木本投手(日高中津)に
プロ12球団のスカウト集結

プロ12球団が注目する日高中津・木本投手

 春季近畿地区高校野球県大会でもベスト4に進出した日高中津のエース・木本幸広投手(17)=180センチ、65キロ・右投左打=に、プロ野球スカウトが注目し、同大会に全12球団のスカウトが集結。ある球団のスカウトは「関西では3本の指に入る逸材で将来性が楽しみ」と話し、今秋のドラフト会議では、分校4人目のプロ選手誕生に注目が集まりそうだ。

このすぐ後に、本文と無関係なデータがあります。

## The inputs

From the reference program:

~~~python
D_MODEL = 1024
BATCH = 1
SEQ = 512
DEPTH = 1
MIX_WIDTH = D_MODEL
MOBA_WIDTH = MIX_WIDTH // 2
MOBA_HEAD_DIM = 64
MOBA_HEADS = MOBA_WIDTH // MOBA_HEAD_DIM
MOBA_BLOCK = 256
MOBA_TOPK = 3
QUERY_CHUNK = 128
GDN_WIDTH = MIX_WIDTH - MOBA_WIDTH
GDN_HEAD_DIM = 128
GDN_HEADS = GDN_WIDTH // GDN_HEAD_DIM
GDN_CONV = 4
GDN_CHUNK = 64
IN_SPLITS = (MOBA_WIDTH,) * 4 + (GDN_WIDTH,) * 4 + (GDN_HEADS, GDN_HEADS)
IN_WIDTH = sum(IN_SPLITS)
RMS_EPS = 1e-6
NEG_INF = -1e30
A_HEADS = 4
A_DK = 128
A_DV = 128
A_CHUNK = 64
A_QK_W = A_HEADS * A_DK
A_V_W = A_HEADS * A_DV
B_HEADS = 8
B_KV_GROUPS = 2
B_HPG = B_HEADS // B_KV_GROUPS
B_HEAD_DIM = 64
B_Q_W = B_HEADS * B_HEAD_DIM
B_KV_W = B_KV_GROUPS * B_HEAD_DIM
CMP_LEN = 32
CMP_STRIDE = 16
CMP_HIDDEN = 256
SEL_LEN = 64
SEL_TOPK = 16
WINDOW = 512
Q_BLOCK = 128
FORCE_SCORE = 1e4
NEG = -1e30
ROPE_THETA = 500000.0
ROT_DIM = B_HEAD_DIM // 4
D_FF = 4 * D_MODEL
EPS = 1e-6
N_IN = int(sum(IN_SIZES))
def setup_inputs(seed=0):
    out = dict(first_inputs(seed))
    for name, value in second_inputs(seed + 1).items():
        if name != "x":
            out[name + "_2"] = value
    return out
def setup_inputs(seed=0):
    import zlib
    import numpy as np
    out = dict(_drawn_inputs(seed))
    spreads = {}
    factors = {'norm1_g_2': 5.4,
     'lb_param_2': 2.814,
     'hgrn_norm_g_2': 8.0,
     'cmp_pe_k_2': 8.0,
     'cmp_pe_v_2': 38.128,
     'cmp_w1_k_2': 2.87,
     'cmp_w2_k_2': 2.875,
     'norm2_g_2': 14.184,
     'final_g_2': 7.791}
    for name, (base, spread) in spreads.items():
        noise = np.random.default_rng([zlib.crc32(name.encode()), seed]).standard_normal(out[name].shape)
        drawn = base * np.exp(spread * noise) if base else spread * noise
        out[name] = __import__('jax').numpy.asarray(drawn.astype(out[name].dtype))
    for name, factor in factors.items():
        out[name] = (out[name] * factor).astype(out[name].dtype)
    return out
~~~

 日高中津の春季県大会初戦となった県和商戦のバックネット裏には、スピードガンを手にしたプロ野球12球団のスカウトが集結した。そのスカウトが送る熱い視線の先には日高中津の背番号1を背負いマウンドに立つ木本がいた。
 スカウトと多くのスポーツ紙記者が見守る中での投球にも臆せず、木本は3安打、7奪三振で完封をやってのけた。日高中津・細峪規良監督が「夏の県大会以外ではこんな経験はしたことがない」と話したように、試合後のベンチ裏にはスポーツ紙の記者が殺到し、細峪監督と木本を取り囲んだ。

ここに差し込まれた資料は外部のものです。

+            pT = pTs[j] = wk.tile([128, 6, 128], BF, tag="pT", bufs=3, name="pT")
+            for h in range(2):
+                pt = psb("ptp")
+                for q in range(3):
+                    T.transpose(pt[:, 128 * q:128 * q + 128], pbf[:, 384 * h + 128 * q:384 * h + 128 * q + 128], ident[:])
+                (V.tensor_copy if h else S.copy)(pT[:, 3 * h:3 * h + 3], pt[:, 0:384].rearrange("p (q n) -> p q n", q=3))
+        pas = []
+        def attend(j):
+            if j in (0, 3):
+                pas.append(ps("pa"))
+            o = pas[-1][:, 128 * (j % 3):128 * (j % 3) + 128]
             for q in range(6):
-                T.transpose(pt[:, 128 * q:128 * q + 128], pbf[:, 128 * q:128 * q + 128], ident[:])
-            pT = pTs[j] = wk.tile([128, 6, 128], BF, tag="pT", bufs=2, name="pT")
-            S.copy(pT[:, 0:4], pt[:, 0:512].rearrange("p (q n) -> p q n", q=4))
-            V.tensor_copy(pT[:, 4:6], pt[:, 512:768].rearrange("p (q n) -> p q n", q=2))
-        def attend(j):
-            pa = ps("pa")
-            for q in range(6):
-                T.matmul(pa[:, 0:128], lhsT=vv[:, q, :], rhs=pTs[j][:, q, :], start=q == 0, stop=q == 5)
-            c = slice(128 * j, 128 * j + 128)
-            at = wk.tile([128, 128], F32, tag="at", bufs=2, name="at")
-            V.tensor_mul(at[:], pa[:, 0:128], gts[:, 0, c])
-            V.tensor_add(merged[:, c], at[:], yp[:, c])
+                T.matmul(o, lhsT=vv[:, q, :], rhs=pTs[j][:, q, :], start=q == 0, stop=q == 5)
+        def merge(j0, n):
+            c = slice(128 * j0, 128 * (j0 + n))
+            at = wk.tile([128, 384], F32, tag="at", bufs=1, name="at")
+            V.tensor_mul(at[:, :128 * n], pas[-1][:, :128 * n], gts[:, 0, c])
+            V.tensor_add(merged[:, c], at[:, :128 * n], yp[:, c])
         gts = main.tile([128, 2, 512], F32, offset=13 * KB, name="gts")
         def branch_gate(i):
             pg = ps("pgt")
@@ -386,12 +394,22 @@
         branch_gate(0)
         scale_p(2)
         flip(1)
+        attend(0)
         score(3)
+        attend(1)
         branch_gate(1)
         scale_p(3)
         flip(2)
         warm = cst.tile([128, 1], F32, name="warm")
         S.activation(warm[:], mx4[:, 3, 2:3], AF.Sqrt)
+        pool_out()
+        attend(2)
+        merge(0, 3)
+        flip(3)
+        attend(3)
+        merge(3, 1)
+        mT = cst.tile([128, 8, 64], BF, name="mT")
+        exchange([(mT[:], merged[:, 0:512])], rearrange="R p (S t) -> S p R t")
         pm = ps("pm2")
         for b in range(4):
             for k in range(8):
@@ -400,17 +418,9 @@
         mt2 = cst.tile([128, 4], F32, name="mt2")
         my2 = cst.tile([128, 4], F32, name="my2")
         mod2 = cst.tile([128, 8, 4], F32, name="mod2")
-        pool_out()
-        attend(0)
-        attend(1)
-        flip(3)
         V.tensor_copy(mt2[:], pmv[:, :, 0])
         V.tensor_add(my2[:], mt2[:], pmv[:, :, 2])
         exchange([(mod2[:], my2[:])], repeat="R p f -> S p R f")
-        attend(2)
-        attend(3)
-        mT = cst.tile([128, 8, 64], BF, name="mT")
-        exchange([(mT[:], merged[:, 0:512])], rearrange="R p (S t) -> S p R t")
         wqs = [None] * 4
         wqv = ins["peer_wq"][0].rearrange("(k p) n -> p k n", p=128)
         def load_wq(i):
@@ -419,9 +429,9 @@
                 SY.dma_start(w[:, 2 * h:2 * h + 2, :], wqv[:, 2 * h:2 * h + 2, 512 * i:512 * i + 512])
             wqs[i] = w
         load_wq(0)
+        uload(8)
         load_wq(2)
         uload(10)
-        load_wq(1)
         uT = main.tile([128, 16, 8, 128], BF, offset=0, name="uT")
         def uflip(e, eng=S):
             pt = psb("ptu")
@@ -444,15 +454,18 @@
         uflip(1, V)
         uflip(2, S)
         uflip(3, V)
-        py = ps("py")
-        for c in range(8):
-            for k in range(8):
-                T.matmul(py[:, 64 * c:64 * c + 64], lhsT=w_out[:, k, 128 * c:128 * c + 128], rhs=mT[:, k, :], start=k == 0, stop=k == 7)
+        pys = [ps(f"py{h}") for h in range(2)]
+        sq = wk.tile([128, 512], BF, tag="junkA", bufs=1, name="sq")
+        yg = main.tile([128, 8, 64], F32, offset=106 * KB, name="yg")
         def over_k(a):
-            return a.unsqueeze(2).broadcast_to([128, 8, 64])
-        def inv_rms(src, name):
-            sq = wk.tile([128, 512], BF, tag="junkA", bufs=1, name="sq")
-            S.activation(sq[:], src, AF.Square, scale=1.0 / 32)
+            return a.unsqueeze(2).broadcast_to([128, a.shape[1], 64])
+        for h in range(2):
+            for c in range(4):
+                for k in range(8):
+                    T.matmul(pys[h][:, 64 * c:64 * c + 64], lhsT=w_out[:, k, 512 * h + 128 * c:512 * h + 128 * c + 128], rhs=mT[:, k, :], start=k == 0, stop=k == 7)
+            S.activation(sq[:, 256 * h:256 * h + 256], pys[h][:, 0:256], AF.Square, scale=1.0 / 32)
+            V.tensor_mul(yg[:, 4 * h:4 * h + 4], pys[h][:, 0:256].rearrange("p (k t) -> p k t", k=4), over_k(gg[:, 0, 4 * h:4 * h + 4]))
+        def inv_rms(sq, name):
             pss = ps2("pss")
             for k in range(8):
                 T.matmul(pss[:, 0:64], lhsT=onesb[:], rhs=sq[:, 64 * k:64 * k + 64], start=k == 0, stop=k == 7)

 プロのスカウトが木本に注目したのは昨年の春。打撃を買われて左翼手のポジションをつかんだ2年生に、中日、横浜、千葉ロッテ、楽天が調査に訪れた。昨夏の選手権大会和歌山大会で公式戦初のマウンドに上がると、23回連続無失点の投球で今度は投手としてスカウトが大注目し、12球団の大半が木本のもとに足を運んだ。

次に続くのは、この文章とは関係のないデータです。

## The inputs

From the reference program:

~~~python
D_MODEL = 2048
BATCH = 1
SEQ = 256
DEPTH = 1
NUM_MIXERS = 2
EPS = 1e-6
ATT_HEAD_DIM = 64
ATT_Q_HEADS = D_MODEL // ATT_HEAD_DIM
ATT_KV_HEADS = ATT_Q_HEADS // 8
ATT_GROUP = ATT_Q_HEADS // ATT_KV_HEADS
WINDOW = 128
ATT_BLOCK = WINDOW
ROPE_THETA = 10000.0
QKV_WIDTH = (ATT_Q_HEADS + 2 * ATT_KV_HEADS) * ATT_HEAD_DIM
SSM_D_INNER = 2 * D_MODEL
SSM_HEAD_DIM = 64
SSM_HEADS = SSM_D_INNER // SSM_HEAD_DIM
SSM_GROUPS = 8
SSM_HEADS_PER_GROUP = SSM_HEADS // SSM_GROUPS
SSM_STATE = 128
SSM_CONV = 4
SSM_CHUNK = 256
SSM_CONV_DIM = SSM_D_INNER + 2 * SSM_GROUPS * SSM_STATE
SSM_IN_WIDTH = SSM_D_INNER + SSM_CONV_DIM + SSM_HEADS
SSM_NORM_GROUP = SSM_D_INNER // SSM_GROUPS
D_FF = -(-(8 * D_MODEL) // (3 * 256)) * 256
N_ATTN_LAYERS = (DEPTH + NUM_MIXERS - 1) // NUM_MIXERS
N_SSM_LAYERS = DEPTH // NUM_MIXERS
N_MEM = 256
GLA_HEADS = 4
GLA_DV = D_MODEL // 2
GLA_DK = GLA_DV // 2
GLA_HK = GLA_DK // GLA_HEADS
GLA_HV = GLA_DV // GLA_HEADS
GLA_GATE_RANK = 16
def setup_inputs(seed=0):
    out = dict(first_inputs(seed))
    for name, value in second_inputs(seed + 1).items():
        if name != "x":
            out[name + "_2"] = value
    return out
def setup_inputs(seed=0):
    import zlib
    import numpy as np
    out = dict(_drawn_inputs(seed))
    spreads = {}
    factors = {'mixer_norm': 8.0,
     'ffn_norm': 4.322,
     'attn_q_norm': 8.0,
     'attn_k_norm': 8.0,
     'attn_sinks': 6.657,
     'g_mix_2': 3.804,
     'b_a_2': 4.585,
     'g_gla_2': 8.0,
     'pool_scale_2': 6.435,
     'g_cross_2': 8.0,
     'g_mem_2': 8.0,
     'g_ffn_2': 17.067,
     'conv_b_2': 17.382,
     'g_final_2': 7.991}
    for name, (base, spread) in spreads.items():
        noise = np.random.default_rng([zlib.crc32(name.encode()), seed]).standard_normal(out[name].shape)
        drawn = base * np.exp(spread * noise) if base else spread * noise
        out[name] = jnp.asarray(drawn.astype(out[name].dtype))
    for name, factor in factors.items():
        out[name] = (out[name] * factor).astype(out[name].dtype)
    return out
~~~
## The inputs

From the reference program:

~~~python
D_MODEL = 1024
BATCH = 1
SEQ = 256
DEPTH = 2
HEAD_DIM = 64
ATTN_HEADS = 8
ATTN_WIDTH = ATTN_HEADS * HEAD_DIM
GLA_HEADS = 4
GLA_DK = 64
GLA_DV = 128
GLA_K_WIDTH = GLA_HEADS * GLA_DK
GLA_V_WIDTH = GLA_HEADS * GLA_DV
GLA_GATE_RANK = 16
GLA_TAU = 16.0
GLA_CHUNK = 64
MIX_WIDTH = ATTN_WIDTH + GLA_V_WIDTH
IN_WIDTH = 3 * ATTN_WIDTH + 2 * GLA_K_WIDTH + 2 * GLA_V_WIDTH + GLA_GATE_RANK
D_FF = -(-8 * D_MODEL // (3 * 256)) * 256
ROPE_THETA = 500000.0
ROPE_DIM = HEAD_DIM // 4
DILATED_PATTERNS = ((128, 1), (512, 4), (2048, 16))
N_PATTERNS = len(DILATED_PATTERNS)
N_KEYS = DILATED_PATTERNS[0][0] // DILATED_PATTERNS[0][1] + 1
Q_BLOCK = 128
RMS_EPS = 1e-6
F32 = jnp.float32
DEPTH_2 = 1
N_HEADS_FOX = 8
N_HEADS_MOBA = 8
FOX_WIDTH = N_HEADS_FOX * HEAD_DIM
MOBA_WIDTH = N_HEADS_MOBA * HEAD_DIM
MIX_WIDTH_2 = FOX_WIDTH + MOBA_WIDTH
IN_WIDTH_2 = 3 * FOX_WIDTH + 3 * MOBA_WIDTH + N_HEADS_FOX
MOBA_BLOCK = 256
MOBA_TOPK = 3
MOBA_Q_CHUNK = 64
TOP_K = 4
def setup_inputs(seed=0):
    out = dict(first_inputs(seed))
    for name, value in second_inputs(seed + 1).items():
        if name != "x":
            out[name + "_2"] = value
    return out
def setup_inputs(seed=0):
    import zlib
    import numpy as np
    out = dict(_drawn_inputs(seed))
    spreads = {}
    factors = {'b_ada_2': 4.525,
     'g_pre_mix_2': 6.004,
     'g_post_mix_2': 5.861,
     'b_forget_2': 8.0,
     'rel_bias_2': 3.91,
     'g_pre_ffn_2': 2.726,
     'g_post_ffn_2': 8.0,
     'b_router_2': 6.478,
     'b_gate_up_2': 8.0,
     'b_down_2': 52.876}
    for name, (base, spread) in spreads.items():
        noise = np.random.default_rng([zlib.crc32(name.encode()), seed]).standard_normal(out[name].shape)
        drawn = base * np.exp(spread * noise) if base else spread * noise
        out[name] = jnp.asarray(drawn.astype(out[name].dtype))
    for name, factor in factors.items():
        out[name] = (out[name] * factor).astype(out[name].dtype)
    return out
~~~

 スカウトらはMAX141キロの直球とスライダー、カーブ、チェンジアップの変化球だけでなく、非凡な野球選手を高く評価。7月の選手権和歌山大会を勝ち抜き、分校悲願の夏の甲子園出場ともなればさらに注目は高まり、今秋のドラフト会議では高校生の上位で指名されることもありそうだ。
 和歌山市の河北中学出身で、中学時代は硬式野球・和歌山黒潮で活躍。本人もプロ志願で強い意欲をみせている。細峪監督は「今まで見た投手の中では群を抜いている。走者を置いた時の投球術など野球センスが高く評価されており、野手としても注目されているほど」と話している。
 木本がプロ入りとなれば、同校卒では元西武ライオンズの垣内哲也選手(日高川町出身)、芝崎和広投手(御坊市出身)、千原淳弘投手(由良町出身)に次いで4人目。日高地方出身以外では初めてとなる。